Fino al prossimo 3 maggio, gli Scavi Scaligeri, lo spazio espositivo del Centro Internazionale di Fotografia di Verona, ospita le opere di un artista molto particolare. Forte di 136 foto, tutte rigorosamente in bianco e nero e di grande formato, la mostra “Perdersi a guardare/Trenta anni di fotografia in Italia”, a cura di Alessandra Mauro, testimonia un insolito “grand tour” per la Penisola fatto di immagini [//]che, partendo da naturalistiche realtà sulle quali l’autore agisce per sottrazione di parti e particolari, si ammantano di atmosfere oniriche e fuori dal tempo, trasformandosi in visioni surreali.

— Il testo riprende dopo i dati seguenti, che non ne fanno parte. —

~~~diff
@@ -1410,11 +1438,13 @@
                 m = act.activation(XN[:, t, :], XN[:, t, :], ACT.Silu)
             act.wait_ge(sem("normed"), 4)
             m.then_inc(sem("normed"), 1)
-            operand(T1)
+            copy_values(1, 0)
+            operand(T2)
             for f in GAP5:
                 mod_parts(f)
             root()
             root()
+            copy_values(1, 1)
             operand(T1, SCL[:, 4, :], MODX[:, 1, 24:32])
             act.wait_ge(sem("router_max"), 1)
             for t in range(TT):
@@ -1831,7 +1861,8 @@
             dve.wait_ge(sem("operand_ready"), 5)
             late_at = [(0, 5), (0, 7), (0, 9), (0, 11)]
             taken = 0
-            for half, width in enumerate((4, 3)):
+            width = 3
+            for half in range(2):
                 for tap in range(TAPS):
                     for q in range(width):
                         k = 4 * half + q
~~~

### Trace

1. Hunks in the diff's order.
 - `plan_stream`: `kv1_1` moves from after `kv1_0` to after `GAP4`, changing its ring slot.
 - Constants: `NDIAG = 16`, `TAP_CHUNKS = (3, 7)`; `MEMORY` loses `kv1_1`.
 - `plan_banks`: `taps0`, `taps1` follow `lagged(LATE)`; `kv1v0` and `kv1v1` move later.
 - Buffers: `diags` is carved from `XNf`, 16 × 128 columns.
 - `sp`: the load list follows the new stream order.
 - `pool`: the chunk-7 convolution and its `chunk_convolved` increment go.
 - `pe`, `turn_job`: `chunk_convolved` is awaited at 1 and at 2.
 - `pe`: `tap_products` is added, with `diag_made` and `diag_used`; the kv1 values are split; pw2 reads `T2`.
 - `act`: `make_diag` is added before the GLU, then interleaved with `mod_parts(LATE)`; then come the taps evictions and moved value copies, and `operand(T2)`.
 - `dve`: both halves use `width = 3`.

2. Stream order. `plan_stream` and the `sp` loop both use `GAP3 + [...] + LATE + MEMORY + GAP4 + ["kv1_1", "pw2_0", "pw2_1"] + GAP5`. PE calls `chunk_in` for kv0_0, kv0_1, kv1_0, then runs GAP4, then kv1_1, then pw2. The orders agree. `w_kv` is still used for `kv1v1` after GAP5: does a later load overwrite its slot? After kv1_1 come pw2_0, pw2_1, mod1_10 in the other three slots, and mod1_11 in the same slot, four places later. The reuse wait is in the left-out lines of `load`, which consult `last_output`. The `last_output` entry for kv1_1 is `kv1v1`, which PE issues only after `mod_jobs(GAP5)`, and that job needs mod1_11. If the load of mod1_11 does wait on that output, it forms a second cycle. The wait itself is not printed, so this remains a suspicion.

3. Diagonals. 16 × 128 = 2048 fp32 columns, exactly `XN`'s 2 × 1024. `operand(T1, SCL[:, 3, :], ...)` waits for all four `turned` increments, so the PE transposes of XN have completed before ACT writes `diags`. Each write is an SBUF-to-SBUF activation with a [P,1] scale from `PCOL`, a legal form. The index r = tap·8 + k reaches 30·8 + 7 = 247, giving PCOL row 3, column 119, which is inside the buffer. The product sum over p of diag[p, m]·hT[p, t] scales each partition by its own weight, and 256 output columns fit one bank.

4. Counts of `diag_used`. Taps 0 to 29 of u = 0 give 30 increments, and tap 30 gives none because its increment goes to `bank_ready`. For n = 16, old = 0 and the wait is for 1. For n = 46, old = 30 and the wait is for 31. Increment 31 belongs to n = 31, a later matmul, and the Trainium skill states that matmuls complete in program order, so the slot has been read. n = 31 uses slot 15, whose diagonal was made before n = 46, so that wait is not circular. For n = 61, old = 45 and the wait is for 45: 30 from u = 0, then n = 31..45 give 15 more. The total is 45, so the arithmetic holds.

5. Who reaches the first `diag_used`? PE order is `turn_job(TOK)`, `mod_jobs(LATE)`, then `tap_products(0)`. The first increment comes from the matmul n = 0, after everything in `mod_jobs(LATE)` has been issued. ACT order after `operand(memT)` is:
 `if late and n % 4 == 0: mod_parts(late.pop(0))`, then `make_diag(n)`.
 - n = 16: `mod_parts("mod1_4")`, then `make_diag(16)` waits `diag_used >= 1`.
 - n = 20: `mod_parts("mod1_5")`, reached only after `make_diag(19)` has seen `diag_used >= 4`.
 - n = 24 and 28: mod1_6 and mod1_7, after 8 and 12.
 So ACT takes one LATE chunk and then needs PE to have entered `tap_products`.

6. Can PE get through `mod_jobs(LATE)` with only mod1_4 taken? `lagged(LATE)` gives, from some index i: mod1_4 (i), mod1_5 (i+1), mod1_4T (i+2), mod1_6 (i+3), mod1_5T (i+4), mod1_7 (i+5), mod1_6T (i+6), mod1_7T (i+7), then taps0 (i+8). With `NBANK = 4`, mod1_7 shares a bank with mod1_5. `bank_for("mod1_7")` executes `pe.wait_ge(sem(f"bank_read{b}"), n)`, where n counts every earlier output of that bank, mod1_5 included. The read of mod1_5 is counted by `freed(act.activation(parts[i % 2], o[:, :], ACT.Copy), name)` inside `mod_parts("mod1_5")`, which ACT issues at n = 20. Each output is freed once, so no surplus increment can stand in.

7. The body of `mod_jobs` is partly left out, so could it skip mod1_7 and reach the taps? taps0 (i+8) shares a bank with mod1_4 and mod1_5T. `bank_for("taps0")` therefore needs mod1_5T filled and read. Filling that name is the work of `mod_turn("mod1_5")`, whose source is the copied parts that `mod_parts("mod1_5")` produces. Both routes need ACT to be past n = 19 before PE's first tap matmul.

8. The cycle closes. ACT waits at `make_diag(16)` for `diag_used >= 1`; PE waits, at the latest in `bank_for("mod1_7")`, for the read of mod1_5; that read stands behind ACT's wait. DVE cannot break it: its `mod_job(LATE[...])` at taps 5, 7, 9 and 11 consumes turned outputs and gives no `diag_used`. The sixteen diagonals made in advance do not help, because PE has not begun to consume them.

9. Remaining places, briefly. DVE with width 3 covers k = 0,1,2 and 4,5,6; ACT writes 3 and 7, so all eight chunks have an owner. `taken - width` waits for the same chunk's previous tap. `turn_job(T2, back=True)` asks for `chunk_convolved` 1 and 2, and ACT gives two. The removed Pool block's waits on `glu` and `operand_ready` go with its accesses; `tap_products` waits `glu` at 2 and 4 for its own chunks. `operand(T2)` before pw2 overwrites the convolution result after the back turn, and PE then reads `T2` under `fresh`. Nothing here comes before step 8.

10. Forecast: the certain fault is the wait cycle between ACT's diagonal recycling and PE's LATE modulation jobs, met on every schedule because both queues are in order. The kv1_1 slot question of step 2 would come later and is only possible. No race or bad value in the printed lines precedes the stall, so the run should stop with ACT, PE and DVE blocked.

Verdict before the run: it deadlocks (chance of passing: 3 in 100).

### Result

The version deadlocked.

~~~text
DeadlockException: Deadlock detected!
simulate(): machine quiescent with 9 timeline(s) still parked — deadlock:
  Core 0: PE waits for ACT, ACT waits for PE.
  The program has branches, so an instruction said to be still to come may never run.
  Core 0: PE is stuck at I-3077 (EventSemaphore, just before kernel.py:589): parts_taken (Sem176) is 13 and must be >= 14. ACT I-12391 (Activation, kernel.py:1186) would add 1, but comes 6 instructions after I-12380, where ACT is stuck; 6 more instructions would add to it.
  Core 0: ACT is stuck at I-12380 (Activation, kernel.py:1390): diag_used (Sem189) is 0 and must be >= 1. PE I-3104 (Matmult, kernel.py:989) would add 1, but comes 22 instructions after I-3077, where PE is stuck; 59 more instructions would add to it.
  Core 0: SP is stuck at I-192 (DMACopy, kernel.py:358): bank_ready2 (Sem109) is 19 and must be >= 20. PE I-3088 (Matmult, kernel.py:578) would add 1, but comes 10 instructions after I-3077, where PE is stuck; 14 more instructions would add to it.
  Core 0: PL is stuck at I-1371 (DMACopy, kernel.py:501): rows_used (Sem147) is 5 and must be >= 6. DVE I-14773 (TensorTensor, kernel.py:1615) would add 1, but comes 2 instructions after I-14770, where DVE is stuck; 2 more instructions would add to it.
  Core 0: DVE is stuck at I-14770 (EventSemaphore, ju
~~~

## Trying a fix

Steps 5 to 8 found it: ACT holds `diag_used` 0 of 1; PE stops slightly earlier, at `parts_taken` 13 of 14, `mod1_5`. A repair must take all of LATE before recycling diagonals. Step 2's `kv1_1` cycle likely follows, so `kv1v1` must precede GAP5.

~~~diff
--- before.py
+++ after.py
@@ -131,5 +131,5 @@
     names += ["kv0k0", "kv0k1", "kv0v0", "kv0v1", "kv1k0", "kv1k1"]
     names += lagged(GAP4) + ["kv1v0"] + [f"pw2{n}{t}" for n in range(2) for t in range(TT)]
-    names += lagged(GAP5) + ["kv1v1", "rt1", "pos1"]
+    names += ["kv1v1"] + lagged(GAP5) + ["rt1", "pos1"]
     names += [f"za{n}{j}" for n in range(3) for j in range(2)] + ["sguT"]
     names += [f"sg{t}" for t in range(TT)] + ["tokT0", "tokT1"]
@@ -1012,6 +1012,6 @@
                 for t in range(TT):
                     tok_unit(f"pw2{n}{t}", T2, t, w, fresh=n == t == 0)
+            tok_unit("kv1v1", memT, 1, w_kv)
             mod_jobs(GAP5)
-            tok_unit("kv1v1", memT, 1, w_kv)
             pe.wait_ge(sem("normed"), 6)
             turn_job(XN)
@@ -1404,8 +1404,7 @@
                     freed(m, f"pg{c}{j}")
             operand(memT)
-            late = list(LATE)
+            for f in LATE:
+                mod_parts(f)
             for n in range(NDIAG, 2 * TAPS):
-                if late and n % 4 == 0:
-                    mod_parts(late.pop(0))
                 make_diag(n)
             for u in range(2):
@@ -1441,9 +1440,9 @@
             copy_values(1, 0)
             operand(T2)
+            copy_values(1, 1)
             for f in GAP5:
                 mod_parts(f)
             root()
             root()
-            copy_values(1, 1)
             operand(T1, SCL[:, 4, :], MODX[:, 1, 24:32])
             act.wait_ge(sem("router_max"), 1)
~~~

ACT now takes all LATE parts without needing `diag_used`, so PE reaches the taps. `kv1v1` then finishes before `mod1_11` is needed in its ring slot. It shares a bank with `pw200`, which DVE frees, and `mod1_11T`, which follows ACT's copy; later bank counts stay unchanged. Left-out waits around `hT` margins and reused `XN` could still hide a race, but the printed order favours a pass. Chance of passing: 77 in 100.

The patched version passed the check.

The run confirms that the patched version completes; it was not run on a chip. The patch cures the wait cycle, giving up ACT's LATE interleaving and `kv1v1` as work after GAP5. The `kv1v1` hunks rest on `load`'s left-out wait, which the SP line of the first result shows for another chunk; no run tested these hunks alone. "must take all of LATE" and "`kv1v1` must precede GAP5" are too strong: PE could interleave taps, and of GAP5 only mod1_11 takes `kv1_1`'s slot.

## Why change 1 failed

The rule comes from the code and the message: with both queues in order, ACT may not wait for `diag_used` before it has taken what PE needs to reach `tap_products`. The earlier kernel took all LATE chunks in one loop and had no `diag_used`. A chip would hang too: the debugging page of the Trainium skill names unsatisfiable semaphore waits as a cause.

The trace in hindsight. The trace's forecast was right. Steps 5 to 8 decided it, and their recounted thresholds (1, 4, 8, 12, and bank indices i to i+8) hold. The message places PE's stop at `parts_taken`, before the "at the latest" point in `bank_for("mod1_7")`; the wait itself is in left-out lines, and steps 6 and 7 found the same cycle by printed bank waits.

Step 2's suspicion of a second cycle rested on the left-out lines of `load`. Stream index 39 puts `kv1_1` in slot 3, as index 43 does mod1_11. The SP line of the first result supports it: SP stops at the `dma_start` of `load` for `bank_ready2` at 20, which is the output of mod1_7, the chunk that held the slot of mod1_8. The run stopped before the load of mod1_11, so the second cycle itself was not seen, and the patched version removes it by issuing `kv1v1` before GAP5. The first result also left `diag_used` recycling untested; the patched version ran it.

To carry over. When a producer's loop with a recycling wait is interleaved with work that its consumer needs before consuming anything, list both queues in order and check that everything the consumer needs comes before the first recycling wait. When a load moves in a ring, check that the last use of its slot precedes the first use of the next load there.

L’autore è Mimmo Jodice, uno dei grandi nomi della storia della fotografia italiana. Nato a Napoli nel 1934, dove tuttora vive e dove dal 1970 al 1994 è stato docente di Fotografia all’Accademia di Belle Arti, iniziò la carriera di fotografo come esponente di punta dell’avanguardia negli anni ’60. Attento alla sperimentazione e alle possibilità espressive del linguaggio fotografico, non si è mai convertito al colore, non ponendo così limiti all’immaginazione dello spettatore e al fascino misterioso dell’immagine non completamente esplicitata. Il soggetto è osservato a lungo, come evidenzia il titolo della mostra, assaporato nella vibrazione emozionale che trasmette, e successivamente, con maestria tecnica, estrapolato da quanto nel contesto è pleonastico o potrebbe deviare o disperdere l’incisività comunicativa principale.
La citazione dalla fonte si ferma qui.